Practical Applications and Importance

The concepts of shear force and bending moment are not just theoretical exercises; they have immense practical importance in structural engineering. Understanding these concepts allows engineers to:

Design Safe Structures: By calculating the maximum shear force and bending moment, engineers can select appropriate materials and dimensions for structural members to ensure they can withstand the applied loads without failing.
Optimize Material Usage: Accurate analysis of shear force and bending moment distribution allows engineers to optimize material usage, leading to cost-effective designs. They can use more material where stresses are high and less where stresses are low.
Predict Deflections: Bending moment is directly related to the curvature of the beam, which in turn is related to deflection. Understanding the BMD allows engineers to predict the deflection of the beam under load.
Analyze Complex Structures: For more complex structures, numerical methods like the finite element method (FEM) are often used to determine shear force and bending moment distributions. However, understanding the fundamental principles remains crucial for interpreting the results of these analyses.
Ensure Structural Integrity: Regular inspections of structures often involve assessing the presence of cracks or deformations that may be indicative of excessive shear force or bending moment. Early detection of these issues can prevent catastrophic failures.

Common Mistakes and Pitfalls

While the principles of shear force and bending moment are relatively straightforward, there are some common mistakes that students and even experienced engineers can make:

Incorrect Sign Conventions: Consistent application of sign conventions is crucial. Confusing the sign conventions will lead to incorrect diagrams and inaccurate results.
Forgetting Support Reactions: Always start by calculating the support reactions accurately. Incorrect support reactions will propagate errors throughout the entire analysis.
Ignoring Distributed Loads: Remember to account for the distributed load's total force and its location when calculating shear force and bending moment.
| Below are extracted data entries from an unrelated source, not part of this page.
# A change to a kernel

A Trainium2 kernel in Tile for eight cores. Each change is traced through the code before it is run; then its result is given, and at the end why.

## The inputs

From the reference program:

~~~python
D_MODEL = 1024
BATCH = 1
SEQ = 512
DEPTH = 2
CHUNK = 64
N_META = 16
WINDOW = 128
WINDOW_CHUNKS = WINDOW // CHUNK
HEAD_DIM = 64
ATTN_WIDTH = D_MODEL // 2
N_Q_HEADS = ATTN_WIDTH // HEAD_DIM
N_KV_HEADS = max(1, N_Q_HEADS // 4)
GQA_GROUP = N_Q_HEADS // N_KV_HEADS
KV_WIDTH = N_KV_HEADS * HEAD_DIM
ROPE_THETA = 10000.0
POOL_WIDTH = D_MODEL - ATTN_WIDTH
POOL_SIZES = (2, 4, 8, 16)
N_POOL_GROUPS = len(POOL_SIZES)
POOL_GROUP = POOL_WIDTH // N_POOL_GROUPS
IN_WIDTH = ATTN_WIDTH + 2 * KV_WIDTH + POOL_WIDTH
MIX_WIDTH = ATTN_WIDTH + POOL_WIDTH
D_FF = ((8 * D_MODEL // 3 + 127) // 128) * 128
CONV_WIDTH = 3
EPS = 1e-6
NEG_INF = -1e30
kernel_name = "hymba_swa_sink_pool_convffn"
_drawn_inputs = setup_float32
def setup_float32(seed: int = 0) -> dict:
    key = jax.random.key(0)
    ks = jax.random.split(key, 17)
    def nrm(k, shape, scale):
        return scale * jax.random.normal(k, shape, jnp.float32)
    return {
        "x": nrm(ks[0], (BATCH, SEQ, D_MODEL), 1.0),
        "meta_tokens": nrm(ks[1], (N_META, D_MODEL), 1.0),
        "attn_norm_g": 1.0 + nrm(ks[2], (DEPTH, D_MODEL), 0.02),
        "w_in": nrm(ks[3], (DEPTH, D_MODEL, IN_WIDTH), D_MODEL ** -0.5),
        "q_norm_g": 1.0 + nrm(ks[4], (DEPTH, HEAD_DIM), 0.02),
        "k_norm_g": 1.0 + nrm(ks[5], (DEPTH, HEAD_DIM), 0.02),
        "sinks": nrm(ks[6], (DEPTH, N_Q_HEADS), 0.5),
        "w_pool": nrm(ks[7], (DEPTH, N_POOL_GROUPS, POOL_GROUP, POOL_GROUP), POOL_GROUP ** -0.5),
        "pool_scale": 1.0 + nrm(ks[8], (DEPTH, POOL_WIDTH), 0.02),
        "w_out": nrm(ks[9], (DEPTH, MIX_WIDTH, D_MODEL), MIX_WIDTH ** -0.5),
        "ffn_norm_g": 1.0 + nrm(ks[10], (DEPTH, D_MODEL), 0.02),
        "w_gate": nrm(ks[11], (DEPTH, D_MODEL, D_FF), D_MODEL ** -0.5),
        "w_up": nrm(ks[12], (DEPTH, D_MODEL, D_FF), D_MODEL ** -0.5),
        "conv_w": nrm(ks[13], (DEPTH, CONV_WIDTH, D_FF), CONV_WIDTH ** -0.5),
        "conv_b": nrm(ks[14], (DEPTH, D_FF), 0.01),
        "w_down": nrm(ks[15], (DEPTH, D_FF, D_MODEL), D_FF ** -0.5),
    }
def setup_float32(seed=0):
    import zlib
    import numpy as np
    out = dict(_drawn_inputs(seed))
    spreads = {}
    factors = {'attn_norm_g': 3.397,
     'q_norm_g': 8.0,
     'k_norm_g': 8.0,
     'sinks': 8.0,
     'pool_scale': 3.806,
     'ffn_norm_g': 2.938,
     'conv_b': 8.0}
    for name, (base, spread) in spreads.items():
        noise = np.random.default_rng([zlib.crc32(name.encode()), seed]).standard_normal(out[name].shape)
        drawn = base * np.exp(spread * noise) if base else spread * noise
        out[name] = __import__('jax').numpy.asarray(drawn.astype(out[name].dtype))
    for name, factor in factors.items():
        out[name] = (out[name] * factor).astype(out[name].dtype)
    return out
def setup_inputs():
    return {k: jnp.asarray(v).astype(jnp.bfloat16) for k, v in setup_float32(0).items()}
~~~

The equivalent point load is located at the centroid of the distributed load.
Incorrectly Calculating Moments: Ensure that the moment is calculated about the correct point and that the distances are measured accurately.
Misinterpreting Diagrams: Understand what the SFD and BMD represent. The SFD shows the internal shear force, and the BMD shows the internal bending moment. Don't confuse them with external loads.
Oversimplifying Assumptions: Be aware of the assumptions made in the analysis, such as the beam being perfectly straight, the material being linearly elastic, and the supports being perfectly rigid.

Conclusion

Shear force and bending moment are essential concepts in structural mechanics that provide valuable insights into the internal forces and moments within beams and other structural elements. Understanding how to calculate shear force and bending moment and how to draw the corresponding diagrams is crucial for designing safe, efficient, and durable structures. By carefully considering the applied loads, support conditions, and material properties, engineers can accurately predict the behavior of structures and ensure their structural integrity. The examples provided illustrate the application of these concepts in various scenarios, highlighting the importance of consistent sign conventions, accurate calculations, and a thorough understanding of the underlying principles. Mastering these concepts is a fundamental step towards becoming a proficient structural engineer.